The Sony Pictures network breech has lessons to be learned for small business. Sony’s corporate network allowed access to Internet sites around the world. Malware that caused the problem communicated with control servers in Bolivia, university in Thailand and on a network at the St. Regis Bangkok. From the FBI press release about the Sony Investigation “the FBI discovered that several Internet protocol (IP) addresses associated with known North Korean infrastructure communicated with IP addresses that were hardcoded into the data deletion malware used in this attack.” Does your business attempt to stop communication between your network and North Korea? Sony Pictures did not have this foresight. Having controls of where Internet traffic is allowed keeps your business information safer. Reviewing your Internet traffic also helps you understand what your employees are doing with their time at work.
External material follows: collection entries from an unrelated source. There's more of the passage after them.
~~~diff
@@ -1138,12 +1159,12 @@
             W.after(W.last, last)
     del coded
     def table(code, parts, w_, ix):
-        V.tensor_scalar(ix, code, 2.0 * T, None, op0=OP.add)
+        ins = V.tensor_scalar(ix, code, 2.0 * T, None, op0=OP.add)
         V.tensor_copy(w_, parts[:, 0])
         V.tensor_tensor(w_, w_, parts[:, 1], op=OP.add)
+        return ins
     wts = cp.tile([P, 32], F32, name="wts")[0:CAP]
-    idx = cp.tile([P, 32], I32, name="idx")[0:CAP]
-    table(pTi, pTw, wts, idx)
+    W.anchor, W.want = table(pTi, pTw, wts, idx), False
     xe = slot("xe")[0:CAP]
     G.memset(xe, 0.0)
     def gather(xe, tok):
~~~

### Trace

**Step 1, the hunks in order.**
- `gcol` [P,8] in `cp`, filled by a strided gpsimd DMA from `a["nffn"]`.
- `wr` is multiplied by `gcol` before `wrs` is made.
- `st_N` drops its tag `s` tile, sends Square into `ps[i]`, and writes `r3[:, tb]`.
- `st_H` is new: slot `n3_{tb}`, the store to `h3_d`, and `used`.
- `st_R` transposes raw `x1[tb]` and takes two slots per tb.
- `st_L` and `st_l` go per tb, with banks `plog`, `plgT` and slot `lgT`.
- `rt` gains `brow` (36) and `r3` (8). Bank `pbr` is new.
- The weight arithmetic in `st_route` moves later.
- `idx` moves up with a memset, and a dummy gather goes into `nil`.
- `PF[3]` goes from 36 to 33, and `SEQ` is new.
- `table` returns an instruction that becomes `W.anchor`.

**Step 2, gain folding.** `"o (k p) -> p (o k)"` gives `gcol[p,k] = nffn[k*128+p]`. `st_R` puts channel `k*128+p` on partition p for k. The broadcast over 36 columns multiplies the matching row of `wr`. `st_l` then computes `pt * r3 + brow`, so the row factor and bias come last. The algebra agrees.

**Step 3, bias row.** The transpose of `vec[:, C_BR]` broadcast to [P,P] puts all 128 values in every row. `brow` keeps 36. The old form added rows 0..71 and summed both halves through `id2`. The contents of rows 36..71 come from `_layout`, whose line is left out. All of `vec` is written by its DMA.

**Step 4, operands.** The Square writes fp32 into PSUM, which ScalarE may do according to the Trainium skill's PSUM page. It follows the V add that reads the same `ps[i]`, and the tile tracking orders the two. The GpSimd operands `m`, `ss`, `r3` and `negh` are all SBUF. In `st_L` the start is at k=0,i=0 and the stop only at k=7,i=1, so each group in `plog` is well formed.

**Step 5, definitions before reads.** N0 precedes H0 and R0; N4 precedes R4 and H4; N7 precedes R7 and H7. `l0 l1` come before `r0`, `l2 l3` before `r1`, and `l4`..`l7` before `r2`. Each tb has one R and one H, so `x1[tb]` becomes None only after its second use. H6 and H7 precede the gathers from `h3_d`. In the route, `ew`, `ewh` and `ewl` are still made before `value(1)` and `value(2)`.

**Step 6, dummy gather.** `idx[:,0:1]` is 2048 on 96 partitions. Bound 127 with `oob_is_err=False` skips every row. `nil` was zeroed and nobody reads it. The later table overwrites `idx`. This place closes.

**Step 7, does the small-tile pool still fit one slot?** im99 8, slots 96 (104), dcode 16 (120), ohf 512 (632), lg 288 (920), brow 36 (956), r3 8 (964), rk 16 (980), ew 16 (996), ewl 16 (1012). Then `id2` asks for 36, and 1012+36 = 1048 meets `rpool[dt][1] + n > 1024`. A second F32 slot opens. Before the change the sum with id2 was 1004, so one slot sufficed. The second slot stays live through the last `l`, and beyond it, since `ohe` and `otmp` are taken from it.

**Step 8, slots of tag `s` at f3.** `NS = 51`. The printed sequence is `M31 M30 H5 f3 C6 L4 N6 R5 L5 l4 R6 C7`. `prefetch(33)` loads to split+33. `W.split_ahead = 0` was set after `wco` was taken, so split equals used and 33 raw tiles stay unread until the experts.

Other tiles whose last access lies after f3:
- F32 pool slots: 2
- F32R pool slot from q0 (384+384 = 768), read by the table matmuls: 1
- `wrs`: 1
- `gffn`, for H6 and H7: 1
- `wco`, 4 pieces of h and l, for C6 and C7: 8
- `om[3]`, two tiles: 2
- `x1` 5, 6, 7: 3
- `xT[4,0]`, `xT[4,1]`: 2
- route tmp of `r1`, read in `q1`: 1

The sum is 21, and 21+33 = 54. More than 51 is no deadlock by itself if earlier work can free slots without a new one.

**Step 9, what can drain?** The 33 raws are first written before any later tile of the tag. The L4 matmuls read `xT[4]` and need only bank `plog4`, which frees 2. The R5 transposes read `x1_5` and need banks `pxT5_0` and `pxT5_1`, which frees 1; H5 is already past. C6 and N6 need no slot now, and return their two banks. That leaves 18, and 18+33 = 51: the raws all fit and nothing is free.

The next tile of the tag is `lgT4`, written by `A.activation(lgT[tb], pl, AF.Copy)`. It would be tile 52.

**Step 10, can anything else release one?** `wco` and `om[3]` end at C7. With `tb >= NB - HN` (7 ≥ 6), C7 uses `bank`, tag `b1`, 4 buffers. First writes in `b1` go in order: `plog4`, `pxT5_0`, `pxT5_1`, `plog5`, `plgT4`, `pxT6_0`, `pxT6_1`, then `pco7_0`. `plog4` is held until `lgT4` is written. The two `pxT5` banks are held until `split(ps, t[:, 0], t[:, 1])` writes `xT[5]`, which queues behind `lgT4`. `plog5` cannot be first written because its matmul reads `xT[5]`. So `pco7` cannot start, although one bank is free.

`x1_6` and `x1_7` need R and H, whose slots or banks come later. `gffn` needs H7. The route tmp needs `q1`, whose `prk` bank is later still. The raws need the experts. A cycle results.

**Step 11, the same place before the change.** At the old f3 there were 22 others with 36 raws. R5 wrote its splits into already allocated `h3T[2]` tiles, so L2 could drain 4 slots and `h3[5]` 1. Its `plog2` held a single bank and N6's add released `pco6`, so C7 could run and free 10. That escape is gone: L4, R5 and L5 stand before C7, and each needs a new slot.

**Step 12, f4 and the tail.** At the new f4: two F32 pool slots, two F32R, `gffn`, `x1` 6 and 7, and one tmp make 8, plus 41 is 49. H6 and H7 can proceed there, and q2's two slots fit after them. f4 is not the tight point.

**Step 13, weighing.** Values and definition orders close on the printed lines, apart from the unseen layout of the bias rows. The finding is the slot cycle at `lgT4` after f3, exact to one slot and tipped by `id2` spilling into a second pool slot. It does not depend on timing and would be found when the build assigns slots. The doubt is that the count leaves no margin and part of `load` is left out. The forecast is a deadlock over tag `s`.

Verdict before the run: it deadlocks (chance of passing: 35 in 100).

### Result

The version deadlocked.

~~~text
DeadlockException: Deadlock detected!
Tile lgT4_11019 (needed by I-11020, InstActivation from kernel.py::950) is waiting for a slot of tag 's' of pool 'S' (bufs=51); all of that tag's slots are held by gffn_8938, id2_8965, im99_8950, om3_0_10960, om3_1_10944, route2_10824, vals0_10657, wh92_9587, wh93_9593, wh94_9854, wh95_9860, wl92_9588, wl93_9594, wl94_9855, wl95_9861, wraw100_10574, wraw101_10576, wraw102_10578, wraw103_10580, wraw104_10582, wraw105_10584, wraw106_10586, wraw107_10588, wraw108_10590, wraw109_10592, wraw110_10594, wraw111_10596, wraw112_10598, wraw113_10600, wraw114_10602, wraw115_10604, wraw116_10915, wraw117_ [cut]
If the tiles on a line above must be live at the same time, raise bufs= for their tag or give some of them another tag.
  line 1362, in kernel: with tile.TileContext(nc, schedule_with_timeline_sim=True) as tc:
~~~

High speed Internet connections allow you to find great information in seconds, but unlimited access to the whole world is not necessary to make your business run effectively. Everyone needs to process credit and debt card information, but do the machines that process card information talk only to the processor or do they talk to anyone that asks for a connection? Simple restrictions can make a big difference. If you have a retail Internet gateway the default installation will allow access from your network to any place in the world. Freedom is great but with the amount of Internet traffic significant information can be lost. Last year’s breech at Target had 60,000 alerts about the intrusion that were lost in the noise of information overload. Restricting where you can go on the Internet does cause some problems. On client could not order sugar free candy from Amazon because the web destination site was in Switzerland. This caused a few emails and phone calls, but this candy was ordered and the access was closed after the transaction.
Next generation firewalls can restrict, collect and summarize what is flowing in and out of your business. Microsoft’s free program EMET should be loaded on each Windows system to impede access to your computers. Keep your Mac and Windows machines up to date with software patches. Use protection software at the computer to fend off attacks. Do not open suspicious email or attachments. Use a password manager to keeps complex unique passwords for every site and application. Your sensitive information should be encrypted. Regular backups should be done and stored in multiple locations. Sony Pictures Entertainment was hit with a strain of malware designed to wipe all computer hard drives within the company’s network. Restoring the information will occur after the investigation concludes. What would this cost your business? All new machines to run the company until the forensic analysis is complete?
One ounce of prevention is worth a pound of cure. Jason Spaltro, currently Sony’s Senior VP of Information Security, told CIO Magazine following an earlier hack of Sony’s servers: “It’s a valid business decision to accept the risk…. I will not invest $10 million to avoid a possible $1 million loss.” Sony Pictures had internal servers and computers taken over and gigabytes of information stolen. The $60 million dollar cyber insurance policy that Sony has may not cover the costs of this problem, How much cyber insurance does your business have?
IBM data loss study released this summer showed each lost record cost a small to medium business $62 in direct costs and $141 in indirect costs. This was for small business losses of less than 100,000 records. A Cyber insurance policy should only be necessary if your business is connect to the Internet.